- _GOAL OF THE EXERCISE_
Give back exactly the line containing "y = jnp.einsum('tef,efd->ted', h, W2)" together with all the lines after it, ending at the final line below.
BEGIN DATA FOR ANALYSIS
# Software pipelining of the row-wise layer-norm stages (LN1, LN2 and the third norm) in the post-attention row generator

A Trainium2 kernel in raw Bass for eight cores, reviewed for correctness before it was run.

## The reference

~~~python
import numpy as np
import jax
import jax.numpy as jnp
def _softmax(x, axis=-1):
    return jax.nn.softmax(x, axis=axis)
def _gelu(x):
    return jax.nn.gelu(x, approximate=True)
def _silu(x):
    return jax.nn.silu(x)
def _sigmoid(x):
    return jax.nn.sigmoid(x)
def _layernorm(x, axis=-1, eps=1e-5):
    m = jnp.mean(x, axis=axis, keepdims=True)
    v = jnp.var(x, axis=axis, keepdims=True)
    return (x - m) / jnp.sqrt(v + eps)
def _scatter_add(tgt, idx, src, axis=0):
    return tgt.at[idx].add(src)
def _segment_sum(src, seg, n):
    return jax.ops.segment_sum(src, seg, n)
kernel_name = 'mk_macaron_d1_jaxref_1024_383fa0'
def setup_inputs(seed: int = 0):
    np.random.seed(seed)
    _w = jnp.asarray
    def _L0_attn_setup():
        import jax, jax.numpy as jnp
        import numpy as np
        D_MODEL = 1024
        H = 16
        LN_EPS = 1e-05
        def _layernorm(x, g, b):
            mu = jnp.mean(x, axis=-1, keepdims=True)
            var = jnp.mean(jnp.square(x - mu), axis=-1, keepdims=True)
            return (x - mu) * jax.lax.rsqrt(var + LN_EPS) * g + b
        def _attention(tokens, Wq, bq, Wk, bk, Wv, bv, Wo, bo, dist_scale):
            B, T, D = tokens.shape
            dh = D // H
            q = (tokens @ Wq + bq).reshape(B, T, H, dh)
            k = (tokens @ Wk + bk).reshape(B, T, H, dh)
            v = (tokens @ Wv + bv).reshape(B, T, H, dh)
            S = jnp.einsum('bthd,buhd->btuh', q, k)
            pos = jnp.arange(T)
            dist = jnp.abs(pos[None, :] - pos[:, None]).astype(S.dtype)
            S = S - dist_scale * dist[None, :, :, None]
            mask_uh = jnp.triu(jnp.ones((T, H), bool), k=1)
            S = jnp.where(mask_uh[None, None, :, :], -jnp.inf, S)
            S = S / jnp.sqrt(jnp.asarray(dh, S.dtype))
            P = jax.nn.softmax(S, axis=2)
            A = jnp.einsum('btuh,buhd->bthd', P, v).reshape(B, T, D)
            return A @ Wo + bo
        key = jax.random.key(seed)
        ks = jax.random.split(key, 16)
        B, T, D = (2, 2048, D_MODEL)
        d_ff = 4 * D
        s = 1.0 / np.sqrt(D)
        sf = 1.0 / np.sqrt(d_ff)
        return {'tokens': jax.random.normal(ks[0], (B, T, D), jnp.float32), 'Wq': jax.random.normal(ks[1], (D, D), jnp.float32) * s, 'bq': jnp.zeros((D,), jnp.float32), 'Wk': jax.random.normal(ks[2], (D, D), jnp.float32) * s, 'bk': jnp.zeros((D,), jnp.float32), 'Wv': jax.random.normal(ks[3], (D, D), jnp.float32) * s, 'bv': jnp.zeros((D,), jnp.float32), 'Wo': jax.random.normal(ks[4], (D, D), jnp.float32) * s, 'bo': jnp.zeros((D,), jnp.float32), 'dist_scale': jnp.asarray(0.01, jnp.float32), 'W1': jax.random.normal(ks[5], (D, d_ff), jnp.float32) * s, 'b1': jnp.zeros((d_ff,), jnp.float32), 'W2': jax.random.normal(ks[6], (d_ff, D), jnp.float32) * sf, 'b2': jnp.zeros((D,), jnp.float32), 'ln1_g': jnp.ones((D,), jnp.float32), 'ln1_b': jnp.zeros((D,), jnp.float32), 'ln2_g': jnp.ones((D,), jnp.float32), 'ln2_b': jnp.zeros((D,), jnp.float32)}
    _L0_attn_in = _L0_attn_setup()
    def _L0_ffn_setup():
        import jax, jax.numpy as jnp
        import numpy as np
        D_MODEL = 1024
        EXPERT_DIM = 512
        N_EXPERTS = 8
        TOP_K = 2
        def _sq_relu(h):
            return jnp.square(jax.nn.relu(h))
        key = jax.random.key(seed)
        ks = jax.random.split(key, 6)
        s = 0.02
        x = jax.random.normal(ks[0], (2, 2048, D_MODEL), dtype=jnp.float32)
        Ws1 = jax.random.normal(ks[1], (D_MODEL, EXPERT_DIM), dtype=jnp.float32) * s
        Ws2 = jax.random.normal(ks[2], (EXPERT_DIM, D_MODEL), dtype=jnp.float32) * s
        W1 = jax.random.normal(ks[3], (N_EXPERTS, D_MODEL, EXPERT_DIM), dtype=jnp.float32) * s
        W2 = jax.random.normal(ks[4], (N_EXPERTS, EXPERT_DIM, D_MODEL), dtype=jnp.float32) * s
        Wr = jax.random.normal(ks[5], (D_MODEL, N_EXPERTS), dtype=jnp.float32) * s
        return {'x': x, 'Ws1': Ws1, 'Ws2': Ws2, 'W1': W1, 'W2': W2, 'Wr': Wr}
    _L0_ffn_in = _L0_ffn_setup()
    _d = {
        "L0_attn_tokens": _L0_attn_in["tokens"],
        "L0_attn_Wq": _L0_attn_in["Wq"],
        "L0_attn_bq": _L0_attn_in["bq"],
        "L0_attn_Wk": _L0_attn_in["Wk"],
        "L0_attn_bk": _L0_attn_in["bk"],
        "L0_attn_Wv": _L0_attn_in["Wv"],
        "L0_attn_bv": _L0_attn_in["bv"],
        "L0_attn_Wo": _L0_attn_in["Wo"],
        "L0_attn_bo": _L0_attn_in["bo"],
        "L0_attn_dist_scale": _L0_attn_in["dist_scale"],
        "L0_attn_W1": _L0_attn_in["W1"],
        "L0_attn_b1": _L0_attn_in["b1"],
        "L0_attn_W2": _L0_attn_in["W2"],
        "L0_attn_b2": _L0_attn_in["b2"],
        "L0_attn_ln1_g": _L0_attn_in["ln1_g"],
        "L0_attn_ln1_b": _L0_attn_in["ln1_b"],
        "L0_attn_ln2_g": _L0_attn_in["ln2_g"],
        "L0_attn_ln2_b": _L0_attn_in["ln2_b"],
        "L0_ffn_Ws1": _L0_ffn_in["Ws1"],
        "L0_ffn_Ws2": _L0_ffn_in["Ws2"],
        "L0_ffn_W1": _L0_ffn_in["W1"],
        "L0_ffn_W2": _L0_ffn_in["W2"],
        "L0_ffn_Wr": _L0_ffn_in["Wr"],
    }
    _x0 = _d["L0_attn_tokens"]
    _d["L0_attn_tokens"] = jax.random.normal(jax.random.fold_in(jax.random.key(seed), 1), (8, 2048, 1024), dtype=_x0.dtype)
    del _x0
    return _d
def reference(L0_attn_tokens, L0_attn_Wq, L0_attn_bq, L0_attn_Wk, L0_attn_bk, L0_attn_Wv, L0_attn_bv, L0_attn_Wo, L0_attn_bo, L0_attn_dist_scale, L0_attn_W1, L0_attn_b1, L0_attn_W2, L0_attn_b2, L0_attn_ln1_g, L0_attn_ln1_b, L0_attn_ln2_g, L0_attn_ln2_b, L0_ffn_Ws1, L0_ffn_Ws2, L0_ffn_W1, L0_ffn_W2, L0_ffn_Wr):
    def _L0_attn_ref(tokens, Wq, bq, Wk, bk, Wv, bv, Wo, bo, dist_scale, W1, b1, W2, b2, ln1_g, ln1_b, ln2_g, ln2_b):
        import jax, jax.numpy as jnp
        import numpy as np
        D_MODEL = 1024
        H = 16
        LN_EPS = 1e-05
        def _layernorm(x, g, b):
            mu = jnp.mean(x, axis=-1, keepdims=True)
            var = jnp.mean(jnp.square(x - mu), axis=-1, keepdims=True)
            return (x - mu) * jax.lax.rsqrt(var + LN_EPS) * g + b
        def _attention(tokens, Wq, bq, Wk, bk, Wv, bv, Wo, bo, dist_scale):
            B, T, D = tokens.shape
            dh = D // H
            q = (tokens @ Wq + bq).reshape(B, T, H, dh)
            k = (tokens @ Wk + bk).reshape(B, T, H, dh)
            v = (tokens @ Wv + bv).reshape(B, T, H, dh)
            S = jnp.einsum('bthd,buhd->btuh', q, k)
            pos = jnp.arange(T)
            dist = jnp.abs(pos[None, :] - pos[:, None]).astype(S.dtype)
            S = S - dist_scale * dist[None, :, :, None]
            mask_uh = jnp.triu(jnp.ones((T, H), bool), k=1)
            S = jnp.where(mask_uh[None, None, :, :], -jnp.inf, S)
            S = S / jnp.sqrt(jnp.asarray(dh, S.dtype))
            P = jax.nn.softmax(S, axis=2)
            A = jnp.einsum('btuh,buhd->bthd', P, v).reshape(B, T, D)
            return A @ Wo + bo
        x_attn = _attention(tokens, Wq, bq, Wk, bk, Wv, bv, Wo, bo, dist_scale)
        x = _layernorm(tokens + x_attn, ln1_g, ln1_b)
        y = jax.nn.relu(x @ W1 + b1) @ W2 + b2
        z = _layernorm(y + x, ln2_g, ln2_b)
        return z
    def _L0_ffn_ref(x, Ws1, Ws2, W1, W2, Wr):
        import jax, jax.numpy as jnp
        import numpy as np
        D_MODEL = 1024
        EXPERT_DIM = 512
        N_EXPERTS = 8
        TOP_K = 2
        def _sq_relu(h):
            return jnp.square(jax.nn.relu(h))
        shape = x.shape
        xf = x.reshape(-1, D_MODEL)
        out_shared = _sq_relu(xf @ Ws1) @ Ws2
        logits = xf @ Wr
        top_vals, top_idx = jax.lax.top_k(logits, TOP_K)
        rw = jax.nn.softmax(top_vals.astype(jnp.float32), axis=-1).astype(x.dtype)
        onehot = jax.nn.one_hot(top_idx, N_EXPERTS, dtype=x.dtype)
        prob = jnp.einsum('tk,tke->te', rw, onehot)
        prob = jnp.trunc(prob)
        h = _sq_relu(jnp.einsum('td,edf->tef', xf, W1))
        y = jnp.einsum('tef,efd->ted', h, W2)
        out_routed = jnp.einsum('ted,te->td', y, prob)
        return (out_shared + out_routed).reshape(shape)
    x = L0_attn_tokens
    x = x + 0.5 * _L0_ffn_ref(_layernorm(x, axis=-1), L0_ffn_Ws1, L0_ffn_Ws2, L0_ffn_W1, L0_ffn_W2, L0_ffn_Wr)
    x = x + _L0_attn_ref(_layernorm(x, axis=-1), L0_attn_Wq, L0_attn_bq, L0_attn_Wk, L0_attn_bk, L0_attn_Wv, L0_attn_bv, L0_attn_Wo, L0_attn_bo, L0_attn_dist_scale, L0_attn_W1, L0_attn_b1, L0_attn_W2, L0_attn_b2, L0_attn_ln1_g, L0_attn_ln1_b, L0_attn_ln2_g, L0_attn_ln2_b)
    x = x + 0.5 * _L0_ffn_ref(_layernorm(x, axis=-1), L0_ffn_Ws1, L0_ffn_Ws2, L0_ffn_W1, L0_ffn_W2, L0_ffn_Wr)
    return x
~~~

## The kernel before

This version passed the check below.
END DATA FOR ANALYSIS
- _RESPONSE FOR THIS EXERCISE_
        y = jnp.einsum('tef,efd->ted', h, W2)
        out_routed = jnp.einsum('ted,te->td', y, prob)
        return (out_shared + out_routed).reshape(shape)
    x = L0_attn_tokens
    x = x + 0.5 * _L0_ffn_ref(_layernorm(x, axis=-1), L0_ffn_Ws1, L0_ffn_Ws2, L0_ffn_W1, L0_ffn_W2, L0_ffn_Wr)
    x = x + _L0_attn_ref(_layernorm(x, axis=-1), L0_attn_Wq, L0_attn_bq, L0_attn_Wk, L0_attn_bk, L0_attn_Wv, L0_attn_bv, L0_attn_Wo, L0_attn_bo, L0_attn_dist_scale, L0_attn_W1, L0_attn_b1, L0_attn_W2, L0_attn_b2, L0_attn_ln1_g, L0_attn_ln1_b, L0_attn_ln2_g, L0_attn_ln2_b)
    x = x + 0.5 * _L0_ffn_ref(_layernorm(x, axis=-1), L0_ffn_Ws1, L0_ffn_Ws2, L0_ffn_W1, L0_ffn_W2, L0_ffn_Wr)
    return x
~~~

## The kernel before

This version passed the check below.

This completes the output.